My sister loved to do that sort of thing. It would have backfired on her if she truly was in trouble, because if would have cost her precious time while we decided if she was faking or not.
Well, time to get out there and milk them telephone poles, before they get ornery.
Pricklypear at May 22, 2013 7:22 AM
Its been my experiance people how love a good joke/prank can be the biggest assholes when one is pulled on them.
Did the guy go too far, in hindsight yes. Had he not miscalculated his girlfriends reaction we'd be saying how lucky his is as opposed to calling him a jerk.
This is one of the times I'd like to know the out come. THis was in the papers on the ninth, meaning Amy probably got done with he corespondence with the LW around the 1st of this month.
I wonder what her decision wound up being
lujlp at May 22, 2013 7:35 AM
To LW,
Stop posturing as a pope contemplating forgiveness of a mortal sin.
I bet you played his emotions so many times that you don't even have right to complain about this joke.
mere mortal at May 22, 2013 9:12 AM
Dick move. I don't get why people like practical jokes. I've never enjoyed getting my jollies at the expense of others.
MonicaP at May 22, 2013 11:18 AM
If you are going to try to be funny, BE funny.
You don't want to be that guy who comes up with what you - and only you - think is a real knee-slapper, and then be the only one sitting there laughing.
Pirate Jo at May 22, 2013 2:16 PM
I hate practical jokes that involve actually scaring someone. There's a video that went viral a few years ago where a dad gets his little kid to stare at an image on a computer screen, and after several long seconds the image suddenly turns into a terrifying face and screams. The poor kid had a meltdown, and everyone passed this video around like it was hilarious.
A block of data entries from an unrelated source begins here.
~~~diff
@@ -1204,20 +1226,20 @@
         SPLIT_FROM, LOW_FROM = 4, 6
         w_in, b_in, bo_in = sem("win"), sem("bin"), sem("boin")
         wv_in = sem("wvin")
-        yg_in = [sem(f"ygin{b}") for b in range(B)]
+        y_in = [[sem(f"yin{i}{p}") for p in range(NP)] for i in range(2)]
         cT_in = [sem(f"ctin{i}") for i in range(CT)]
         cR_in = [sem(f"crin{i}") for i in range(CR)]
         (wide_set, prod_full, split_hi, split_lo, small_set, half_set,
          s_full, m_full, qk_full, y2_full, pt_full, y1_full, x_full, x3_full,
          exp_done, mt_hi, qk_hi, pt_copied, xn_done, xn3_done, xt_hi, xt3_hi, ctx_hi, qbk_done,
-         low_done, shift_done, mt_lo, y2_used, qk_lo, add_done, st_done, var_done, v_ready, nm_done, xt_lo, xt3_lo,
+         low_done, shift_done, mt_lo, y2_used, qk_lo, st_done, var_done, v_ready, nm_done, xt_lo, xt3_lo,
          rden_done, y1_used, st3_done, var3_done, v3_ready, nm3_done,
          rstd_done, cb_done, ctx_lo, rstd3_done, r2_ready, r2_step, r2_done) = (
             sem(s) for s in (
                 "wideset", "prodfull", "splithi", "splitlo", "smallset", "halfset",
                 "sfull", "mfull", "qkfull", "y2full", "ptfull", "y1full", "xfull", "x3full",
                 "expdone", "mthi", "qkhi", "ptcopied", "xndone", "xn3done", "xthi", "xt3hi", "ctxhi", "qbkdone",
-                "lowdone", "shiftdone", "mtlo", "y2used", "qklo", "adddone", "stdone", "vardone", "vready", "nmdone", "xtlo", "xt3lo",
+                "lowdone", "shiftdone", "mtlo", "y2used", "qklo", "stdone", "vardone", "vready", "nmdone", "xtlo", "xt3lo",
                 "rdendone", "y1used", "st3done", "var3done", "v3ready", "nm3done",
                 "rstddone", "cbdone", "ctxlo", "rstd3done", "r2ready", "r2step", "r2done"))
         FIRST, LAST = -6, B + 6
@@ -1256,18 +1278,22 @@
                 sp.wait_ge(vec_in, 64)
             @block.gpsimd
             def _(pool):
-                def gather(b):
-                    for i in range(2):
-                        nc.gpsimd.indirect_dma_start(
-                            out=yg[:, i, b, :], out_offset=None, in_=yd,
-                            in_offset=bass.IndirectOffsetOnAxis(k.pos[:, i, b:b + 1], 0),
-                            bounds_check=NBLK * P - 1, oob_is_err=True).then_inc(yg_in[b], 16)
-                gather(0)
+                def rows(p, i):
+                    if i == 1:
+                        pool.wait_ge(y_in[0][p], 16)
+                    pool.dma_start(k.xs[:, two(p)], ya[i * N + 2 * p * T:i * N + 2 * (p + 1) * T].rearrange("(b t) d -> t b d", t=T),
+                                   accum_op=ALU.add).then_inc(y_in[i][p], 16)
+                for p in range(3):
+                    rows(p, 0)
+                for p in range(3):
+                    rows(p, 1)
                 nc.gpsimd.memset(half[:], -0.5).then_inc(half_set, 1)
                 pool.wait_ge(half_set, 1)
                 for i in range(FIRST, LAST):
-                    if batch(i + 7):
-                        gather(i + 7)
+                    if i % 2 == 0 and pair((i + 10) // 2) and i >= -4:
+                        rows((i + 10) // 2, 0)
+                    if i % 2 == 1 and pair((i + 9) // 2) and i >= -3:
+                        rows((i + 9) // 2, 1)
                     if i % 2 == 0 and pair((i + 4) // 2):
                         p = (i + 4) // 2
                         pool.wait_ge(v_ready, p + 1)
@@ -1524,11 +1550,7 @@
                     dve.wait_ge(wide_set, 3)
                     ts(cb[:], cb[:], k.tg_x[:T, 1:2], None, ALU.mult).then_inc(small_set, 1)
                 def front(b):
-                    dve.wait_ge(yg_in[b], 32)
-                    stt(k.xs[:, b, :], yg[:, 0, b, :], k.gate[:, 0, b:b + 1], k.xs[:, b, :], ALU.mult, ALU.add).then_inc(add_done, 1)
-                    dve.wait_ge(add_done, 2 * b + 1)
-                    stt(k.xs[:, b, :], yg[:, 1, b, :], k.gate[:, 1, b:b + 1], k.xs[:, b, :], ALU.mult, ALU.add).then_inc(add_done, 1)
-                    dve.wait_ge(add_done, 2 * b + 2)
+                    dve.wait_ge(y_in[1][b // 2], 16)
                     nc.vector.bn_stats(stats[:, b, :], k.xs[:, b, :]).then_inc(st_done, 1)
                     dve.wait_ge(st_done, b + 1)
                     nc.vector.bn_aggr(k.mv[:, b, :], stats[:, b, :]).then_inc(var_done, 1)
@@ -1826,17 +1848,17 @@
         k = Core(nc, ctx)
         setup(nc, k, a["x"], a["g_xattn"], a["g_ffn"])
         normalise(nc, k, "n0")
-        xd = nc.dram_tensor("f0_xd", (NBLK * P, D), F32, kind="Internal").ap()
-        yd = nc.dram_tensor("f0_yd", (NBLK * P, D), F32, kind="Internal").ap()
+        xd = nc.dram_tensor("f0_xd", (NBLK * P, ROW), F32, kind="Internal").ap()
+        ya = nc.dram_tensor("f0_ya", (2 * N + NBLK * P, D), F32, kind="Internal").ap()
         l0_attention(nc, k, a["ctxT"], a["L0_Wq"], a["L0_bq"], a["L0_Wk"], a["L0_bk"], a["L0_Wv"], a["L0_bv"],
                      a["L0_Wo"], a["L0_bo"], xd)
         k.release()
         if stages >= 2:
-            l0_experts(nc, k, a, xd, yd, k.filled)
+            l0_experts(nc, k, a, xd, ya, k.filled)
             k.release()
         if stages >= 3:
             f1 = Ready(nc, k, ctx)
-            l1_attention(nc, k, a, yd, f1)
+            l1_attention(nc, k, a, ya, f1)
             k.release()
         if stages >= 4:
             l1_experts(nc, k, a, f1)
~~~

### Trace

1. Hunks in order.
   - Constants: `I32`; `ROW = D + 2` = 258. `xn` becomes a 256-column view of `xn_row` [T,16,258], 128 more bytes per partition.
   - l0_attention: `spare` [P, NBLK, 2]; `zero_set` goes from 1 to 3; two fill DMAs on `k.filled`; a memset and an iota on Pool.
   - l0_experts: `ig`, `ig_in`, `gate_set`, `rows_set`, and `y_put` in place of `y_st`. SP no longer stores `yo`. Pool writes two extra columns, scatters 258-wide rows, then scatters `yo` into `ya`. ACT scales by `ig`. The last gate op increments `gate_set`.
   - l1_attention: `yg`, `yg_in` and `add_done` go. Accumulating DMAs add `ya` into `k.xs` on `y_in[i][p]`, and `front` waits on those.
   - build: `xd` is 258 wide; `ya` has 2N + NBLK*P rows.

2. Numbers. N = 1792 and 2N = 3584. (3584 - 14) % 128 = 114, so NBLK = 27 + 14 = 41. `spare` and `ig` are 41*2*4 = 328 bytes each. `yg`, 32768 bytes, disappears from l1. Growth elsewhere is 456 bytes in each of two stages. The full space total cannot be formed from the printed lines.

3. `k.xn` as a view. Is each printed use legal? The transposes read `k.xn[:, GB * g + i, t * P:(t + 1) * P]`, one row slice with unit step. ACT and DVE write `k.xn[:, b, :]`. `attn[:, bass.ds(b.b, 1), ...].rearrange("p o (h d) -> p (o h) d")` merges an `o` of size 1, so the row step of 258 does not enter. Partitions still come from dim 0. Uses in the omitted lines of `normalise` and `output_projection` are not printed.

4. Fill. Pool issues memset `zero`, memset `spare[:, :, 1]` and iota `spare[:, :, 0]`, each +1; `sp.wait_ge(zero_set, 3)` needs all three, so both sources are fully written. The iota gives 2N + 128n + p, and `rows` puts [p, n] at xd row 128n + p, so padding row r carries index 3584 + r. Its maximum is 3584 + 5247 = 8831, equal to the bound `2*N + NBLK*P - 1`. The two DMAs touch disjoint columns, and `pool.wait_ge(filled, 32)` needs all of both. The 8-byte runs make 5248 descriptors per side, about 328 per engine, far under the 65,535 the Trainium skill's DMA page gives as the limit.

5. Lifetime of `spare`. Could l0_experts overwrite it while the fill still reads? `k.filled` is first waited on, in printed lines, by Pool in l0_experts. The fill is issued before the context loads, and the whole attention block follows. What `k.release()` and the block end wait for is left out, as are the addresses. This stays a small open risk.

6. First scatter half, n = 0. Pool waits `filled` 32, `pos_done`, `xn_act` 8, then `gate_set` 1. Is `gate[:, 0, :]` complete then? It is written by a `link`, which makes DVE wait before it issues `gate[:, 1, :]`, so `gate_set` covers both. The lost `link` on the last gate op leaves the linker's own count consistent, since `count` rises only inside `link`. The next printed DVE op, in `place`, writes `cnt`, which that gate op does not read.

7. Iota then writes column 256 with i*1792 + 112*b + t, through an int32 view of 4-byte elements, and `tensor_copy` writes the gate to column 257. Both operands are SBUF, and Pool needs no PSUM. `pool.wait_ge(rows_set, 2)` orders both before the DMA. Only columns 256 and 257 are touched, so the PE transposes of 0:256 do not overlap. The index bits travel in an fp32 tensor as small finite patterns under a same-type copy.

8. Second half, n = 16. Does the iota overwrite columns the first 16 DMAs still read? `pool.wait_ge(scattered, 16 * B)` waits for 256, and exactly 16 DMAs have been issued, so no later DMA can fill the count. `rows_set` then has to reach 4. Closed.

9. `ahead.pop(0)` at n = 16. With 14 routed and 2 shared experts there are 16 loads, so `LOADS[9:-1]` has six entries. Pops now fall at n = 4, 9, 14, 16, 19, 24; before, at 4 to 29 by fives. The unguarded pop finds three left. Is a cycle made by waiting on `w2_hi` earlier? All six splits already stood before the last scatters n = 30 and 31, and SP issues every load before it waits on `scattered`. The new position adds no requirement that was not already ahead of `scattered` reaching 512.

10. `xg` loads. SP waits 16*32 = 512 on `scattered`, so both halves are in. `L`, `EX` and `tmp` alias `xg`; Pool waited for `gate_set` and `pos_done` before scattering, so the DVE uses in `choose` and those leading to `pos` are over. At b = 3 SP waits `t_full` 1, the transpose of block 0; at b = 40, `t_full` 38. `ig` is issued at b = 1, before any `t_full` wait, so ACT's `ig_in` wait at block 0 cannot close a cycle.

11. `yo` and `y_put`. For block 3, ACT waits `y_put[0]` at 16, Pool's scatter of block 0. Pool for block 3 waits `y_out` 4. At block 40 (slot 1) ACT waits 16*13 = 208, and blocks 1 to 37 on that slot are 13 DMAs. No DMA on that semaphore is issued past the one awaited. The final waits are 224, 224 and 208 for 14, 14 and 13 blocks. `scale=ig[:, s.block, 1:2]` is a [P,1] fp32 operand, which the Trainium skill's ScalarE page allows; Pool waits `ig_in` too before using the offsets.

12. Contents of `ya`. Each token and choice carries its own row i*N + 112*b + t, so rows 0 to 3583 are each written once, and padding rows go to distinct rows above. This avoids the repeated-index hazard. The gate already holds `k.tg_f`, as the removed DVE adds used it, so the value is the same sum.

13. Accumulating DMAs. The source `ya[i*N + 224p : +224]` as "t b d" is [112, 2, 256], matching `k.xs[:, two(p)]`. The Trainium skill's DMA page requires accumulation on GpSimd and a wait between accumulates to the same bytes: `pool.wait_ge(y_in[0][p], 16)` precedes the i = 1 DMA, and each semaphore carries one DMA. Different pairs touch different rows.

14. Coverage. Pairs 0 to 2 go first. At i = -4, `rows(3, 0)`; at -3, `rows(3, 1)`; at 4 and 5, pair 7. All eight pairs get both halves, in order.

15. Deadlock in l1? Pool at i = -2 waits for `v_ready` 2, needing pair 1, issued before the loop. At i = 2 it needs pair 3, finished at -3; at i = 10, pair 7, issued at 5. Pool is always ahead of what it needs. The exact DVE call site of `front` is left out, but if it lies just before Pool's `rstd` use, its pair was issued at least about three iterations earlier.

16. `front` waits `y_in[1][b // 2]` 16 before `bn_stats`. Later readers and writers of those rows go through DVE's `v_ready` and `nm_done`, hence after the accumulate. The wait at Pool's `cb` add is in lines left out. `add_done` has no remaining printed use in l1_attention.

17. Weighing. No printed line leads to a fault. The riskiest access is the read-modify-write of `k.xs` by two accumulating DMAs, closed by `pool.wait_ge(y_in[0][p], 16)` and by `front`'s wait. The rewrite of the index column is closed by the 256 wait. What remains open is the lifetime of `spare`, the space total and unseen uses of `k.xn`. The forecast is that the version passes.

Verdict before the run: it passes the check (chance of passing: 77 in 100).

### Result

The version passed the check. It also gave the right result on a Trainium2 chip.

There's a new one from South America (I think) where people are set up to believe they're trapped in an elevator with a ghost. Their reactions are terrible to watch in my opinion. I just feel so sorry for them and what they're going through in that moment.
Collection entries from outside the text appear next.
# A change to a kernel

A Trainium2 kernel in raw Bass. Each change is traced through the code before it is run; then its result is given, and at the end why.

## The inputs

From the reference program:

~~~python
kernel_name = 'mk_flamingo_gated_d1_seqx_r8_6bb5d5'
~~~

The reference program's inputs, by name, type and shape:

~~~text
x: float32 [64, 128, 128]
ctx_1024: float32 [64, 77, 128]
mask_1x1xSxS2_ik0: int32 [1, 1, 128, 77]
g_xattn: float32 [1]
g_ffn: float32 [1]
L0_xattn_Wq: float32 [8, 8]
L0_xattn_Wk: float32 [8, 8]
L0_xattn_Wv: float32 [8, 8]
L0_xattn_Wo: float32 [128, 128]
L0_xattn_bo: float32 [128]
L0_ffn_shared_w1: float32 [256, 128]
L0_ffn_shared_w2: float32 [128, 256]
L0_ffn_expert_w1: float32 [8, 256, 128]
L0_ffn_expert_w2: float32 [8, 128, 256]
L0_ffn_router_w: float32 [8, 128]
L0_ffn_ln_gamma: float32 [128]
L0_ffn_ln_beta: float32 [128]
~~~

My husband knows I don't like to be scared. He put a rubber snake in my underwear drawer when we were dating. With my heart still racing I told him jokes like that, plus jumping out at me, etc., are a no-go. He's never done it since, so there's no reason for me to hold a grudge.
Insufficient Poison at May 23, 2013 6:39 AM
It is not just about letting go of the hurt. It is that he used an appalling lack of judgment and now her trust in him is rattled. I totally get it.
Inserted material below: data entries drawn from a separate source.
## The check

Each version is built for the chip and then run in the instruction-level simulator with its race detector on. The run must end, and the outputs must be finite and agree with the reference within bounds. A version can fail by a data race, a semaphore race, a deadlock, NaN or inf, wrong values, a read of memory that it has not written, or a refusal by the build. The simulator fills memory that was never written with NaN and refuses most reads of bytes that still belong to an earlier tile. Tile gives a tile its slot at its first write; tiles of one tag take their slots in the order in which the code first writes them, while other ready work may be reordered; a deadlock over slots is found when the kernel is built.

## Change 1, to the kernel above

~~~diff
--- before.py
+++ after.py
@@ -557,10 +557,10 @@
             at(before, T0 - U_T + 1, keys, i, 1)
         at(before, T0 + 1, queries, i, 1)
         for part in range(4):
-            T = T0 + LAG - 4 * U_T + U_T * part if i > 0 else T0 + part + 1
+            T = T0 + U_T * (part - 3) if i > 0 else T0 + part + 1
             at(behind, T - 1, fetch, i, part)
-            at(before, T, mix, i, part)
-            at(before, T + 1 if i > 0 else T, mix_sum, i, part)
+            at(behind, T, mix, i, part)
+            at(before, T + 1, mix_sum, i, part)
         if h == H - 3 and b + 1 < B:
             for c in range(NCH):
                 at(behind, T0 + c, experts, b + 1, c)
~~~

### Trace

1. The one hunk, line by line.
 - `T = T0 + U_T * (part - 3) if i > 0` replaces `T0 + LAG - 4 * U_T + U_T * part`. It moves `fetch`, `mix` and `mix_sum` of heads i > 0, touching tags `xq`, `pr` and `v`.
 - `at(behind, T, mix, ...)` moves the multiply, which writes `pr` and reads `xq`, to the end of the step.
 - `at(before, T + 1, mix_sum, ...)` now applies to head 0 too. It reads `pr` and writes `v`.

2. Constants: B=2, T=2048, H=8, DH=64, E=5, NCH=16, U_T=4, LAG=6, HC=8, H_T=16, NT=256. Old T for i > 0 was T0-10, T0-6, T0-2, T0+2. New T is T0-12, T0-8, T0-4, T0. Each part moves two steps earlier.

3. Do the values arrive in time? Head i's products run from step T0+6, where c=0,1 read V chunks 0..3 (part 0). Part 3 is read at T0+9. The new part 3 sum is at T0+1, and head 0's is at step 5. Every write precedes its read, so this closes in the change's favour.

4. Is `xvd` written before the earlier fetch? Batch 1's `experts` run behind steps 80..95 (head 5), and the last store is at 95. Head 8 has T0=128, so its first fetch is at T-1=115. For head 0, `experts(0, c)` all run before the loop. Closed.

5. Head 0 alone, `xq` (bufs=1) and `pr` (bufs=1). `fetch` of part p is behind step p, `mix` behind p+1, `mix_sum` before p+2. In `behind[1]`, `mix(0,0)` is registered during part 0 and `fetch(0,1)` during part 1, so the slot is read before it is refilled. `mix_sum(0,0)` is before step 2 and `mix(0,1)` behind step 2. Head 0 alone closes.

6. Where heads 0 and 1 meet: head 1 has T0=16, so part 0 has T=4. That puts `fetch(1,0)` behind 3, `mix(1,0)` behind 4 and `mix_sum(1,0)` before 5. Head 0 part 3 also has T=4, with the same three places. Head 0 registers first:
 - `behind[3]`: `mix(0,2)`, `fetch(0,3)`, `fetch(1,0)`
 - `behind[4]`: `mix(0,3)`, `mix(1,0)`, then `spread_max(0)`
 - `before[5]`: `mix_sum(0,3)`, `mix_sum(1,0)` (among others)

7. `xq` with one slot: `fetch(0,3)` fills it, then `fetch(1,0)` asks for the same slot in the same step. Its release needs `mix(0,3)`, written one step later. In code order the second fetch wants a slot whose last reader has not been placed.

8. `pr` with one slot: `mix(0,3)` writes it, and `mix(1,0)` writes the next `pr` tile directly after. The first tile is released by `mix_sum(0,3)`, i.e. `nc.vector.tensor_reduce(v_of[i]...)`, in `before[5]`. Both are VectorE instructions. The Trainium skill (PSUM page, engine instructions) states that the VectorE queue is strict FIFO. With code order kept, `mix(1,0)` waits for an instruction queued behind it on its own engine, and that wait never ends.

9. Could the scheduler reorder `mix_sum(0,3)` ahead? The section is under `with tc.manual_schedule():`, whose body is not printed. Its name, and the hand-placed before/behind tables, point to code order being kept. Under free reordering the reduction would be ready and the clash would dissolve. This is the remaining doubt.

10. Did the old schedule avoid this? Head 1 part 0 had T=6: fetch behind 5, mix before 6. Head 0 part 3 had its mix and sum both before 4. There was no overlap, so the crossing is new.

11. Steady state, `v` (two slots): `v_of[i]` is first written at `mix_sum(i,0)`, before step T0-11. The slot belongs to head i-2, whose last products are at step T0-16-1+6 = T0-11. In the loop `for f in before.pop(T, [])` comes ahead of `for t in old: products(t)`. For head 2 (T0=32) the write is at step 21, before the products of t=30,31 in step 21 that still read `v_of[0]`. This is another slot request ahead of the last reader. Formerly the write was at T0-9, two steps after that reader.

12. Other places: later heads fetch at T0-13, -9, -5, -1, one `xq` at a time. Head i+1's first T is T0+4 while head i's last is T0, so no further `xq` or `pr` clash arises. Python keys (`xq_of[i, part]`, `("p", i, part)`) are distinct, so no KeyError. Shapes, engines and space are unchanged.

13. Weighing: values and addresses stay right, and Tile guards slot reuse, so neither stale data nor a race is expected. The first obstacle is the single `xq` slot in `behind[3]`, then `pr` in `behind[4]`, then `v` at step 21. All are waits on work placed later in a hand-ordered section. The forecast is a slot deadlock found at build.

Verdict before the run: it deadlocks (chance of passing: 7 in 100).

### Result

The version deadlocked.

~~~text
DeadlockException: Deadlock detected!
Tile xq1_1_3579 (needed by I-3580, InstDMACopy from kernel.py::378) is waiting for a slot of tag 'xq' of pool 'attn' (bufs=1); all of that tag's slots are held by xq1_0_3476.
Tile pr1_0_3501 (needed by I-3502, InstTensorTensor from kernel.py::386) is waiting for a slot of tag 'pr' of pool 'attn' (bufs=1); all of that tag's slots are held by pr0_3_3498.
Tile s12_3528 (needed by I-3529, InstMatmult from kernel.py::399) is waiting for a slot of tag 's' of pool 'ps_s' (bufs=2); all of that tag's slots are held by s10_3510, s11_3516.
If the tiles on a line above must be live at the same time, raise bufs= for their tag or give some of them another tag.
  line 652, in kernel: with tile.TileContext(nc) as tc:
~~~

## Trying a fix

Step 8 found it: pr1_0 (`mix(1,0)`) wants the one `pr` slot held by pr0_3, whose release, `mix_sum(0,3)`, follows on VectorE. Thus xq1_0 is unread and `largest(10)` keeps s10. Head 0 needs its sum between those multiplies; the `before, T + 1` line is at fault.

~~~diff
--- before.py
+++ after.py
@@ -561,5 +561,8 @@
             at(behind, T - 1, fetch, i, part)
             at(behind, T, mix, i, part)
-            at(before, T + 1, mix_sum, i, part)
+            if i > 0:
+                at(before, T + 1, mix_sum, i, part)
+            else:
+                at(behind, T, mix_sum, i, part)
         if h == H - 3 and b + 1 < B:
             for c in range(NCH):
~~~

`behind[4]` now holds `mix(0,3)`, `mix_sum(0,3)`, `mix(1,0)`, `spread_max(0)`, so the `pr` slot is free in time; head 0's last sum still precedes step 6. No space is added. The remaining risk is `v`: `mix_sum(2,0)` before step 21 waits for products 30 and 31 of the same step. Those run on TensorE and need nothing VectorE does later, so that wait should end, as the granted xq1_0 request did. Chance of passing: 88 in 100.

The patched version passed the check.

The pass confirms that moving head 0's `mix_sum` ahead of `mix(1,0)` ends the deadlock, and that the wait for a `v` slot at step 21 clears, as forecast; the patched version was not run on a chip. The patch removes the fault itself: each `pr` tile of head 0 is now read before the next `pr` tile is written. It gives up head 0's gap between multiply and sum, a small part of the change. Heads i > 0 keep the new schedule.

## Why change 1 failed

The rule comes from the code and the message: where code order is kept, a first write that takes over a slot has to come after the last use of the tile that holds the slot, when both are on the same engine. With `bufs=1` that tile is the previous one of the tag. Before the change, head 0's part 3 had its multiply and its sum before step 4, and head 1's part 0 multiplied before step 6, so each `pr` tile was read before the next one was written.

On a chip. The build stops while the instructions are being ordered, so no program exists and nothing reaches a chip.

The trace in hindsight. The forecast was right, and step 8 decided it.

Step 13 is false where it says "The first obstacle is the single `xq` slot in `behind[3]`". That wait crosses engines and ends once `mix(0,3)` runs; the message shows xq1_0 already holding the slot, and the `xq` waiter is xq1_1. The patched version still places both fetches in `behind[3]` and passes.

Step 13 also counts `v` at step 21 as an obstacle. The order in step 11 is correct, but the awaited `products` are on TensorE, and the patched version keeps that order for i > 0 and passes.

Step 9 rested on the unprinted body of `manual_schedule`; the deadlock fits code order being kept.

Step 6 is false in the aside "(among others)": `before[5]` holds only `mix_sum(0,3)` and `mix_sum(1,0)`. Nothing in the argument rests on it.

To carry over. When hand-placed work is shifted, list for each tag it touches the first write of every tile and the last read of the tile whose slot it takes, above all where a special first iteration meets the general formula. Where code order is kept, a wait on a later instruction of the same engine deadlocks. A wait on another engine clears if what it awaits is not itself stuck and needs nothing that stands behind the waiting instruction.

LauraGr at May 23, 2013 8:50 AM
Amy, my husband Vinnie love to joke around with folks who share our eccentric sense of humor, but we don't pull THAT kind of mean-spirited joke, even if it's NOT April Fool's Day. We've known folks with twisted senses of humor, but only with friends who we know would actually enjoy that kind of macabre humor. Those kind of practical jokers should, to borrow a lyric from WEST SIDE STORY, "stick to (their) own kind!" :-) (Perhaps Prince Charming needs to grow up just a tad?) Anyway, great response to your LW, as always!
Dorian Kathleen Tenore-Bartilucci at May 24, 2013 11:48 AM
Your first sentence shows the deadly importance of commas. "You, like a lot of women..." would become "You like a lot of women."
Wouldn't that be awful?
Patrick at May 28, 2013 3:04 AM
You mean, this one?
I always thought it was cruel, myself. A parent is supposed to be a protector, but this father (amidst the sobs, I can hear the child refer to him as "dad") scared his kid, and continued to video record him even as he was bawling. So, he not only placed his kid in danger, he humiliated him afterwards. That kid is going to have severe trust issues.
Patrick at May 28, 2013 3:14 AM
We all have done stupid things because we thought it would be funny or cool. If we were raised by/with assholes, we probably did more than average people. What's important here is if the LW learns from this miscalculation or if he continues with his asshole ways. Tell him why it backfired and ask him to think three times before putting your feelings at risk again. Give him a chance to be a stand up guy.
If we rejected each person based on one asshole event, life would be pretty lonesome.